The following paper describes a new technique for simulating peripheral field losses in virtual environments to study the roles of the central and peripheral visual fields during navigation. Based on Geisler and Perry’s (2002) gaze-contingent multiresolution display concept, the technique extends their methodology to work with three-dimensional images that are both transformed and rendered in real time by a computer graphics system. In order to assess the usefulness of this method for studying visual field losses, an experiment was run in which seven participants were required to walk to a target tree in a virtual forest as quickly and efficiently as possible while artificial head and eye-based delays were systematically introduced. Bilinear fits were applied to the mean trial times in order to assess at what delay lengths breaks in performance could be observed. Results suggest that breaks occur beyond the current delays inherent in the system. Increases in trial times across all delays tested were also observed when simulated peripheral field losses were applied compared to full FOV conditions. Possible applications and limitations of the system are discussed. The source code needed to program visual field losses can be found at lions.med.jhu.edu/archive/turanolab/Simulated_Visual_Field_Loss_Code.html.

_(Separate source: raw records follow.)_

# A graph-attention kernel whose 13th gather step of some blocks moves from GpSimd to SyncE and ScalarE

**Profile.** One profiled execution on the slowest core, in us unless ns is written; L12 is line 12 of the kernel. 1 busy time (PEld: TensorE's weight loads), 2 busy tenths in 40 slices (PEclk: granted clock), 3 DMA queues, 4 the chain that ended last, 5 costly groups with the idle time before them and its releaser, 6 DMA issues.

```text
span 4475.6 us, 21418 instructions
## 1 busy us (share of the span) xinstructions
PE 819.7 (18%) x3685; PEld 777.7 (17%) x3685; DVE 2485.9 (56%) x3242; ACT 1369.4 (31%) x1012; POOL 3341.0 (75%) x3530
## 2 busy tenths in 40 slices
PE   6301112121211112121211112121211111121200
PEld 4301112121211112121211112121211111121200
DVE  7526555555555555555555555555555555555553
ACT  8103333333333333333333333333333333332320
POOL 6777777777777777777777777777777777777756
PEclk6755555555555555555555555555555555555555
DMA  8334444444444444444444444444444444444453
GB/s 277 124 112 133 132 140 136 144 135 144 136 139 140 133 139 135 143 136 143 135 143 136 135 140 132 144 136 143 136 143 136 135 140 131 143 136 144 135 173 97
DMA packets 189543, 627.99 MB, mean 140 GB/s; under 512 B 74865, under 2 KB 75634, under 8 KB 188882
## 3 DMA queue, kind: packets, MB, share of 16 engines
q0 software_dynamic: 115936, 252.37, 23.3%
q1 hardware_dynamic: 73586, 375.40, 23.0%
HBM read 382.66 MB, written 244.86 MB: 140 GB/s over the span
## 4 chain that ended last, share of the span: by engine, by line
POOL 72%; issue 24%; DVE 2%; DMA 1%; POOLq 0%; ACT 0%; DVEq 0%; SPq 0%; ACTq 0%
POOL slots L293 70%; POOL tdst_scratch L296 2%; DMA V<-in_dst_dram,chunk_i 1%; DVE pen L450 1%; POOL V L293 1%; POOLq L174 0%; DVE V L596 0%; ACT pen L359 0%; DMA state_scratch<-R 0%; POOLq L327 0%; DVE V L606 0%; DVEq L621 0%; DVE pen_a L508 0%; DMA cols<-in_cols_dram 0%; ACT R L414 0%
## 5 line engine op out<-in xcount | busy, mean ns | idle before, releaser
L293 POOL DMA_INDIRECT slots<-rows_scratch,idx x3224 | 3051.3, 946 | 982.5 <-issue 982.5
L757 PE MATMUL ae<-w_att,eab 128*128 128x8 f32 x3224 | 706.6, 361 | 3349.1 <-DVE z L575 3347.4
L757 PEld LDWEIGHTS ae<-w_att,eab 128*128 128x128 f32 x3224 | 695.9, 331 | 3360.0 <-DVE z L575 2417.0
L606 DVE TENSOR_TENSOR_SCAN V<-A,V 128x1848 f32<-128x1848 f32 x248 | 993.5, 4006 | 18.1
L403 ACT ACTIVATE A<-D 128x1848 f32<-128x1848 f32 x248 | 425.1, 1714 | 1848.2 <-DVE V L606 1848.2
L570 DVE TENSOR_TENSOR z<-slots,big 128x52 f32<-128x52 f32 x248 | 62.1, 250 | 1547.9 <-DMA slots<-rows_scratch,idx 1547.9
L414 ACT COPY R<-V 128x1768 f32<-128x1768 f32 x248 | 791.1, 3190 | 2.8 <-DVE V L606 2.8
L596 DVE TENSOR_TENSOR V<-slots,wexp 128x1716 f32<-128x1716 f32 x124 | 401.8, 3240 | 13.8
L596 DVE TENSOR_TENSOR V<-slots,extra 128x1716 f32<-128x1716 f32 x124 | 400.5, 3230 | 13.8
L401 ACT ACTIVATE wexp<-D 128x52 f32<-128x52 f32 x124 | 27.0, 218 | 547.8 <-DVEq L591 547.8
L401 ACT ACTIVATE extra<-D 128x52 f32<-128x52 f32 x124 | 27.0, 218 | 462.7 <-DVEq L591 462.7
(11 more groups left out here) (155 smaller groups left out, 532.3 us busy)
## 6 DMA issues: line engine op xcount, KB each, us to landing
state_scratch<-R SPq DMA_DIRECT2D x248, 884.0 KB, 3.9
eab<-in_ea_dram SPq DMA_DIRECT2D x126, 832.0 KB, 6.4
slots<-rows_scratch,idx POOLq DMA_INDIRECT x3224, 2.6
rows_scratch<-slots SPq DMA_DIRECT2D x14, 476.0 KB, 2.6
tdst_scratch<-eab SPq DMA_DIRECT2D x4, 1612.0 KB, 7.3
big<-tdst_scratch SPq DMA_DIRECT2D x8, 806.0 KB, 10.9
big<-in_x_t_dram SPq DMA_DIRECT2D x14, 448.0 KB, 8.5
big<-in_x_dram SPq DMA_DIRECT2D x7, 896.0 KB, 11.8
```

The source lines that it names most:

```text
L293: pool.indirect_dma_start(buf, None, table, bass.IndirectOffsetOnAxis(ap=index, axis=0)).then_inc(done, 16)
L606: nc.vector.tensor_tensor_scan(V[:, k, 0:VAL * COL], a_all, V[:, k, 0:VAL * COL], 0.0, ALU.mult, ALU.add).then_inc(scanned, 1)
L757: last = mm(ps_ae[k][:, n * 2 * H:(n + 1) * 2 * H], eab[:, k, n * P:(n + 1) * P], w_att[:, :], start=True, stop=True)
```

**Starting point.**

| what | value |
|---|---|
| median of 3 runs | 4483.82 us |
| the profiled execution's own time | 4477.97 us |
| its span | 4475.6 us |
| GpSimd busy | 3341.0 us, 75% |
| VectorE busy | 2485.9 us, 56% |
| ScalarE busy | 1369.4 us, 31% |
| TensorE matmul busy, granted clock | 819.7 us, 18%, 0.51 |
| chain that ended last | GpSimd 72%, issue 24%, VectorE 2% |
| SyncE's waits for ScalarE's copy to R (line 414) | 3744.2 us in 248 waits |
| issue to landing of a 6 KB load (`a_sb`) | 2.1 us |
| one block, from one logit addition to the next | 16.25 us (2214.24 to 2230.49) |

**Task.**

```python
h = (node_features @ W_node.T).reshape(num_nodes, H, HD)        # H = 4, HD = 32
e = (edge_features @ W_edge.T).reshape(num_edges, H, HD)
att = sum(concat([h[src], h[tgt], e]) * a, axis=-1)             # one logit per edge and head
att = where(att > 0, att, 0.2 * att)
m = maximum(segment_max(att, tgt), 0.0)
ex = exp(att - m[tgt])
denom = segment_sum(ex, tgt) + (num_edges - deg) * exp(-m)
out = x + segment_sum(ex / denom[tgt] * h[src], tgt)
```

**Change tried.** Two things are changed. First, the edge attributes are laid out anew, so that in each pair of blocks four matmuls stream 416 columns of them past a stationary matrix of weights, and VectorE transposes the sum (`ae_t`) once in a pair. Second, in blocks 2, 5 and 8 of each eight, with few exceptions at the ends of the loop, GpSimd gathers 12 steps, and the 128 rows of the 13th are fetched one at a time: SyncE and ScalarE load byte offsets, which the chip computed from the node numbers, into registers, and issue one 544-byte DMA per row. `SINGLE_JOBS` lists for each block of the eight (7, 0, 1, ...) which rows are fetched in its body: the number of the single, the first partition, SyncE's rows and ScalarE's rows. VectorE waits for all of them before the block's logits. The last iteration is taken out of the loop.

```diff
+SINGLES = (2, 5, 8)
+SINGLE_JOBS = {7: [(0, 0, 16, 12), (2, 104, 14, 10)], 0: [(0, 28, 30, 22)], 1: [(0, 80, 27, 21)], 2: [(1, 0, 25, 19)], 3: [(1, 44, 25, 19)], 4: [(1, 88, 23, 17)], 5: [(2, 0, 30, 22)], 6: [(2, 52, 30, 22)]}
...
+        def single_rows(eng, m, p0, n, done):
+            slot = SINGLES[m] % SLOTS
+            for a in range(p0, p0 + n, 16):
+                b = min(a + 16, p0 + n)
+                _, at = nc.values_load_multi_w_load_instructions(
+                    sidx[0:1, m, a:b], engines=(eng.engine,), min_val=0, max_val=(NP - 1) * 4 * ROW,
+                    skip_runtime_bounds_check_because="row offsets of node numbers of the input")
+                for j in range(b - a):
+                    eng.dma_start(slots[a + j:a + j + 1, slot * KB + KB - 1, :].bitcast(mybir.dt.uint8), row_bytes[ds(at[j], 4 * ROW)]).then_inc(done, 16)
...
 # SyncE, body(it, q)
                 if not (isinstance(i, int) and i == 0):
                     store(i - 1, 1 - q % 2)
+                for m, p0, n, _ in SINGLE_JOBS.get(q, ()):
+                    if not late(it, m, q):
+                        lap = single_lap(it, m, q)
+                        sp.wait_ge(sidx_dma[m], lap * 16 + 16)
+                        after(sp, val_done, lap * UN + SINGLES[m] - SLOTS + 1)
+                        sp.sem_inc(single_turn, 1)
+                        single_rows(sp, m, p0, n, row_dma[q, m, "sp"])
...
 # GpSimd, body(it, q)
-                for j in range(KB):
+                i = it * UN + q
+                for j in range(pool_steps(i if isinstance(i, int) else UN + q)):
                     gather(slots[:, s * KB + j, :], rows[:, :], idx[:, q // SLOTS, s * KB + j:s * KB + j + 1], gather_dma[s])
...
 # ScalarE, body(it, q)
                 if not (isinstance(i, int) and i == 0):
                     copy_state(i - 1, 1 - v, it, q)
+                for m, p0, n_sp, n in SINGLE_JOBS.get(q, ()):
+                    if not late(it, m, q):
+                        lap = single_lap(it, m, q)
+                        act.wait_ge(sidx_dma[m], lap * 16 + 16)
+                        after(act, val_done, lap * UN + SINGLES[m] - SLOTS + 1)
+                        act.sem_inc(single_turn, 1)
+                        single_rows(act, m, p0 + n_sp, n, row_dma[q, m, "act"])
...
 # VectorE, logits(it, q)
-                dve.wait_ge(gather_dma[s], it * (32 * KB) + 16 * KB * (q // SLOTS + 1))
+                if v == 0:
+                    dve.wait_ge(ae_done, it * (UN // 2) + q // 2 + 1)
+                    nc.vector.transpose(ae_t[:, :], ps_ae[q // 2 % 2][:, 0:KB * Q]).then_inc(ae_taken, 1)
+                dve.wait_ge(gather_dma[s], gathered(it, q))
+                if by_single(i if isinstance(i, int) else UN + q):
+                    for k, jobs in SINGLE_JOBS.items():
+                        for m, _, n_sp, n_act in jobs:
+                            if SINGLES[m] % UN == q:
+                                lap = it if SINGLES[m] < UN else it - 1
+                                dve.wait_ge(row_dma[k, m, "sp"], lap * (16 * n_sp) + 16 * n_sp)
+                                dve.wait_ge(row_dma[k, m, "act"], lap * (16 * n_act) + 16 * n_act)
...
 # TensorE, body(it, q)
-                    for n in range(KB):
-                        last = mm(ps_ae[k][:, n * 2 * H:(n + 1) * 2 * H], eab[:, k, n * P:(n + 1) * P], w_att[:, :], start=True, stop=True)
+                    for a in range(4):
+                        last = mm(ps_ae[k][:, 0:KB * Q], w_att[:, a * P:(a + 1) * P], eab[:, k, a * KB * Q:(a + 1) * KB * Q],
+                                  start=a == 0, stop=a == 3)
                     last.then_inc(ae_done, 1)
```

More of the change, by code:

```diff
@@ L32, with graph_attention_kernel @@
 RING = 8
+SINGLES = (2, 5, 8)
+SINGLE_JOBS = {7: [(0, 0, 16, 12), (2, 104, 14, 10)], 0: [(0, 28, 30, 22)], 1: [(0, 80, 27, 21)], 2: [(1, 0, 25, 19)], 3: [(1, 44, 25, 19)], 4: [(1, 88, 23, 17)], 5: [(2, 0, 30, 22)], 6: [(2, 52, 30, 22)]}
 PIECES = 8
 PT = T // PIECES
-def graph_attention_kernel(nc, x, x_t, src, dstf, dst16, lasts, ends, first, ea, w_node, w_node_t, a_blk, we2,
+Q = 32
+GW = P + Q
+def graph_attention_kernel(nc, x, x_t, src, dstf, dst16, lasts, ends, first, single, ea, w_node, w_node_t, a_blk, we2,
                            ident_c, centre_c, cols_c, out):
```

This study employed a novel method to dissociate the use of external visual information and internal spatial representations in human navigation. Using a goal-directed walking task and gaze-contingent displays, 14 participants with normal vision navigated within an immersive virtual forest during which each participant’s field of view (FOV) was restricted to 10, 20, or 40 deg in diameter. Participants were classified into two groups, good and poor navigators, based on a cluster analysis of their individual mean latencies, walk times, and path efficiencies in the 10 deg condition. Changes in performance measures across the three FOVs were calculated for the two groups. Significant interactions were found, with the overall performance of the poor navigators decreasing at a faster rate than the performance of the good navigators. Perceptual spans were also calculated for the two groups, and it was determined that the good navigators were able to complete the same task as effectively as the poor navigators with a smaller FOV. Collectively, these results support recent theories stating that good navigators rely on internal spatial representations to a greater extent than poor navigators do.